My Administration remains committed to fostering an environment where innovation succeeds and opportunity thrives. Since August 2003, our economy has created more than 5.7 million jobs, and manufacturing production has risen 5.6 percent in the last year. Our economic expansion is lifting the lives of millions of our citizens, and we will continue to work toward developing sound economic polices that keep our economy moving forward and create more jobs for American workers.
Each year on Labor Day, we recognize the dedicated men and women of our Nation’s workforce. By working hard each day, these highly-skilled individuals build better lives for themselves and their families and make America stronger.
Now, pardon my language here, but what an obnoxious sneering self righteous lying sanctimonious piece of shit he is.
Because, quite frankly, there is little for the American workforce to be thankful for, or to celebrate. Not just this year, but over the past six years – as a result of the systematic dismantling of any workforce protections to the benefit of the almighty corporate profit.
Where to even begin? Well, I guess we can start with the fact that the “heralded” Bush tax cuts, which are frequently (and inaccurately) pointed to as helping the middle class and American worker greatly benefited the top echelon of individuals in this country. But don’t trust me on this, you can go right to the Center on Budget and Policy Priorities which goes into great detail on how much the ultra wealthy benefited from the tax cuts. Or we can see how the other highly touted (but bullshit) number, the unemployment rate is really way higher due to the fact that it doesn’t count people that have given up looking for a job.
Not enough? OK, well maybe the labor force should be celebrating all those jobs created which Bush has talked about. Um, except for the fact that those numbers are bullshit as well. But at least the tax cuts are keeping everyone paying their fair share, right? Oops, sorry. While the ultra wealthy are cheating the IRS out of around $70 BILLION per year, the IRS has decided to roll out a program to privatize debt collection, which will mainly target middle to lower income families, all while cutting the number of estate tax auditors.
But but, I thought that the American worker has lots to be thankful for. Didn’t I hear Bush say that over and over? And isn’t the economy just humming along? Ahhhhh, but it is because corporate profits are at the highest share of GDP since the 1960s, while real wages have dropped 2% since 2003 – to the lowest share of GDP since the 1940’s:
The median hourly wage for American workers has declined 2 percent since 2003, after factoring in inflation. The drop has been especially notable, economists say, because productivity — the amount that an average worker produces in an hour and the basic wellspring of a nation’s living standards — has risen steadily over the same period.

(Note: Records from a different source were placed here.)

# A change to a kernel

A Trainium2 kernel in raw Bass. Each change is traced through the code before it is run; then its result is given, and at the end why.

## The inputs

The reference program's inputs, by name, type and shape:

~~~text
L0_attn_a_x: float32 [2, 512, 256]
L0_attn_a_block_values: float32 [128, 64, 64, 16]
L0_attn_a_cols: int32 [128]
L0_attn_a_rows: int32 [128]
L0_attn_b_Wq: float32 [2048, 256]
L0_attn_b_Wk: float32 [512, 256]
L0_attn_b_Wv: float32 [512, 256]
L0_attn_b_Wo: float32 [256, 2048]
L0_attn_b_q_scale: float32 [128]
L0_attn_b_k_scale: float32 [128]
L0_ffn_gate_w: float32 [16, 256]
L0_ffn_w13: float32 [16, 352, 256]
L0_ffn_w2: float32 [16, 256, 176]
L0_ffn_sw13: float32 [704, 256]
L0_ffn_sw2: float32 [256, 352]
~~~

As a result, wages and salaries now make up the lowest share of the nation’s gross domestic product since the government began recording the data in 1947, while corporate profits have climbed to their highest share since the 1960’s.

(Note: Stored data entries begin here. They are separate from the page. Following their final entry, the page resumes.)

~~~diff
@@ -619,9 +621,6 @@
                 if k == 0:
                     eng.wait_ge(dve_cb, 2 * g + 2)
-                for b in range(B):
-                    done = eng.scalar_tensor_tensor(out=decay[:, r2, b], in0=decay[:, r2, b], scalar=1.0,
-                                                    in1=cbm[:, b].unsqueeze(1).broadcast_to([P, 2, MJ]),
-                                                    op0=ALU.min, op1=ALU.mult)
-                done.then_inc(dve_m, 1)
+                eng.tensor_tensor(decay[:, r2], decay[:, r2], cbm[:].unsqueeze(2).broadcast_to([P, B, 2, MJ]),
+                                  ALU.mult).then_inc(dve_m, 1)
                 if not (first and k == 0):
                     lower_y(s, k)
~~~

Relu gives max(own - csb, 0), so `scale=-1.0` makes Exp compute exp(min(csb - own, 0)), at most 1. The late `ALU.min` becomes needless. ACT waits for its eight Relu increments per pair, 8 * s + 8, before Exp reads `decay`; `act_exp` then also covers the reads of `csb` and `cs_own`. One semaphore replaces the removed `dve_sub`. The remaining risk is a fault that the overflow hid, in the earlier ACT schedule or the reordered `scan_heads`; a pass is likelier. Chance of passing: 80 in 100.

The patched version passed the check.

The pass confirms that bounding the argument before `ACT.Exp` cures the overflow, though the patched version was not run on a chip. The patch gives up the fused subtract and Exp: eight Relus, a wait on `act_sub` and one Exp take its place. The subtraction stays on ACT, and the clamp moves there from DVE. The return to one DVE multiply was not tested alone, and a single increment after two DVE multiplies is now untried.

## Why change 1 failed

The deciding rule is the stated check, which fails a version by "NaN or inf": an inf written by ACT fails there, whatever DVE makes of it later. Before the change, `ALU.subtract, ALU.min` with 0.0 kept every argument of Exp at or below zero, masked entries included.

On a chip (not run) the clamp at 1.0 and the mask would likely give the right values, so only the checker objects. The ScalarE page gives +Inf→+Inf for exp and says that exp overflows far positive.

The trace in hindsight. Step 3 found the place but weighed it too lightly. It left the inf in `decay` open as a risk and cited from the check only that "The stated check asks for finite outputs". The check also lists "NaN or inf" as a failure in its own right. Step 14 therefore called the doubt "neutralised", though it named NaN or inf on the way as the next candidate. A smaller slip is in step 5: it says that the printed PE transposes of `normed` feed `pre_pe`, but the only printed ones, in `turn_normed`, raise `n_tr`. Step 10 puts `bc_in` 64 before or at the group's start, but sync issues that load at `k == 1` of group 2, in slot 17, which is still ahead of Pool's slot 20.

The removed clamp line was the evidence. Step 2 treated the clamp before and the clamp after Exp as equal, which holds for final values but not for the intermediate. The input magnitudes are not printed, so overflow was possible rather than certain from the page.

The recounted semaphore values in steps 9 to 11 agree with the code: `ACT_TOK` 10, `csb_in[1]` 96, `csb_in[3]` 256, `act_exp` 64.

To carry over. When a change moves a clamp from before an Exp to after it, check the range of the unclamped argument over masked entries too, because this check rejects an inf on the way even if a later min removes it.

What else can we celebrate on this Labor Day weekend? Well, how about the fact that recent studies have shown that the middle class is rapidly shrinking in major metropolitan areas and that lower income families have to pay more for the same or similar basic services. Or the fact that Americans work the second longest number of hours per year, or that Americans are taking fewer and fewer vacations.

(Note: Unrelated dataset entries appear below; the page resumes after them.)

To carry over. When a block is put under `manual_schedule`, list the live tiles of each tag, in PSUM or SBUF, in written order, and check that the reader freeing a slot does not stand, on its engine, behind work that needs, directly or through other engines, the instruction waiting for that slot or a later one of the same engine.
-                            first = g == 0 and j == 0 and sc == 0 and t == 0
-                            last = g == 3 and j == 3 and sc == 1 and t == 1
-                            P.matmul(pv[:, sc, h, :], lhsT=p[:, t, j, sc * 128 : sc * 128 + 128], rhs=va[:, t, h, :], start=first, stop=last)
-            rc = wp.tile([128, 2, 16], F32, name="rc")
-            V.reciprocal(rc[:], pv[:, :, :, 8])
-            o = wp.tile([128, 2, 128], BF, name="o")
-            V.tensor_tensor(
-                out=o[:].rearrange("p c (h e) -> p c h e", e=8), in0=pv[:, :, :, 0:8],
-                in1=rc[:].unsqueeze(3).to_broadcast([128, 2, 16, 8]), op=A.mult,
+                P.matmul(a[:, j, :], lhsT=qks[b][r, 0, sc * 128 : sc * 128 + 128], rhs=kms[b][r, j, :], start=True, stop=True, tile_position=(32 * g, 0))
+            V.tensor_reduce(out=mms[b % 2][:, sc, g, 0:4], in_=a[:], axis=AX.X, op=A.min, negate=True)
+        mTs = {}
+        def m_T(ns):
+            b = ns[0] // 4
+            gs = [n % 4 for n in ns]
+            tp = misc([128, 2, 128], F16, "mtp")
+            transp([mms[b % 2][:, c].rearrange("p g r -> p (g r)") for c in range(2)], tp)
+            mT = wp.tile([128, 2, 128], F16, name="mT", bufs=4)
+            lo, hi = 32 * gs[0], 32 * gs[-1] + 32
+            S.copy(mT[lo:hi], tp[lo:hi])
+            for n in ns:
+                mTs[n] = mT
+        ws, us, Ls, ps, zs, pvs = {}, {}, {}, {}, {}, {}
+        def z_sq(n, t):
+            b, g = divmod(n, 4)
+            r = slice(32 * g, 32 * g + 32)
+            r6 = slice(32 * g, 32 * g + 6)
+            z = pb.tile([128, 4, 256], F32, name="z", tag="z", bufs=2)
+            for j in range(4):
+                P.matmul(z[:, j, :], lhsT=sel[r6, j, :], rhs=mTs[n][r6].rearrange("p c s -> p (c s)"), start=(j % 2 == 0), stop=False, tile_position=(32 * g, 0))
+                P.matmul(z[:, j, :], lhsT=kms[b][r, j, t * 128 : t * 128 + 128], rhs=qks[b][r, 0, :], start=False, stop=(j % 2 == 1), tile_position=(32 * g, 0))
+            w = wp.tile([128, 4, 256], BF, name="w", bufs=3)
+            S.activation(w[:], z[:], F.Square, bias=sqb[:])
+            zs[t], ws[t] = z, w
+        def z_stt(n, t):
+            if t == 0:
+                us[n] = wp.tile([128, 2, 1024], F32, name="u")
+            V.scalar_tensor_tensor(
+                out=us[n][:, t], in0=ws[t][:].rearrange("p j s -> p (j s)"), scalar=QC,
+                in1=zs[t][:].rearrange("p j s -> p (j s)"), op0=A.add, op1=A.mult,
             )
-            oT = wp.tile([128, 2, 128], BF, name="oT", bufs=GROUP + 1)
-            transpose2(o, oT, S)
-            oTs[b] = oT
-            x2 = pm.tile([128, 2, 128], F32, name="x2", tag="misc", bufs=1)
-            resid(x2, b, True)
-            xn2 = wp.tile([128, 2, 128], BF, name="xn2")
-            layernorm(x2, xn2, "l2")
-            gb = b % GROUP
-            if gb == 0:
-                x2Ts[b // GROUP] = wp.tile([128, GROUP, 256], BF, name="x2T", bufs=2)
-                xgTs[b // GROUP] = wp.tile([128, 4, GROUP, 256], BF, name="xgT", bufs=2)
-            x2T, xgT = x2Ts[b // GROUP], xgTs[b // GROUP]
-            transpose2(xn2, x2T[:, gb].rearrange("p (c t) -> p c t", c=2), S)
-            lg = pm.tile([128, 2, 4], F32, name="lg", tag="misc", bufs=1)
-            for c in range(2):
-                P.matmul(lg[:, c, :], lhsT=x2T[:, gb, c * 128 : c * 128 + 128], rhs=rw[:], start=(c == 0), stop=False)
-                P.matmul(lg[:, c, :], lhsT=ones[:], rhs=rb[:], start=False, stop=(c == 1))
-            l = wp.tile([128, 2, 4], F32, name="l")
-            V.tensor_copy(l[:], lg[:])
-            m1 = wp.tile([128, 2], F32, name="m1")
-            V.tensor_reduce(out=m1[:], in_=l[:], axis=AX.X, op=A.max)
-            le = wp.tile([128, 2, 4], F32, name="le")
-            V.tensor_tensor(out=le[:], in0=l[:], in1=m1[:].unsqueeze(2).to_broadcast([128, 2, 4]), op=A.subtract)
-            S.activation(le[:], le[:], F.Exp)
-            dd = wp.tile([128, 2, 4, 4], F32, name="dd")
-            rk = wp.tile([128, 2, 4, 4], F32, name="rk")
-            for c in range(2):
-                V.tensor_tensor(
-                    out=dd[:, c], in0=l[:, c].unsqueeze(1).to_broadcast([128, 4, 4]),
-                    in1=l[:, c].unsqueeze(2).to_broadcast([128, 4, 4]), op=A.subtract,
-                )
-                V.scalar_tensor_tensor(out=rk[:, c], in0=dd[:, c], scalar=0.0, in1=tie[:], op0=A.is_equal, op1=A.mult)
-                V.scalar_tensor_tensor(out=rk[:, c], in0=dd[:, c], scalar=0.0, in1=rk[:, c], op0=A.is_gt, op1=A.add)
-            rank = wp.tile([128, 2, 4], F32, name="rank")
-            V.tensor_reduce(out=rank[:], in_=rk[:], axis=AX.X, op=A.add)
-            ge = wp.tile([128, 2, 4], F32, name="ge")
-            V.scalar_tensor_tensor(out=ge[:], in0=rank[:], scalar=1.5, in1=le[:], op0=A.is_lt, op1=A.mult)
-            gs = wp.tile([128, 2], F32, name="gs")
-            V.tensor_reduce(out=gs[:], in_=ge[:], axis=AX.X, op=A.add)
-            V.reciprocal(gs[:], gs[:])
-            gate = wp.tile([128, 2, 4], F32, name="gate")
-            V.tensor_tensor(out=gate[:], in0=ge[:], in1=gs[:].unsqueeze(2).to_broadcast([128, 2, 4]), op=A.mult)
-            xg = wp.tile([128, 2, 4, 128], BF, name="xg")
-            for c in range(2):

And lest we forget the all important benefits provided by employers:
Until the last year, stagnating wages were somewhat offset by the rising value of benefits, especially health insurance, which caused overall compensation for most Americans to continue increasing. Since last summer, however, the value of workers’ benefits has also failed to keep pace with inflation, according to government data.
—snip—
Although the economy continues to add jobs, global trade, immigration, layoffs and technology — as well as the insecurity caused by them — appear to have eroded workers’ bargaining power.
Trade unions are much weaker than they once were, while the buying power of the minimum wage is at a 50-year low. And health care is far more expensive than it was a decade ago, causing companies to spend more on benefits at the expense of wages.
So, please join me in a moment of silence as we mourn and remember the American worker on this Labor Day weekend.
in orange
that there are still unions out there that are involved in fighting for the rights of their workers; my spouse is a union member, and his representatives have been diligently working to help him regain his job after he was terminated (his employer felt it was taking too long to get his blood pressure in compliance with federal policy — long story there…).
Yes, there have been some setbacks, as well as leadership that has been more concerned with their own personal and political power than with the needs of the brotherhood and sisterhood, just as there are Congressmembers and Senators (cough Lieberman cough) more interested in power and privilege than the will of the people they purportedly represent.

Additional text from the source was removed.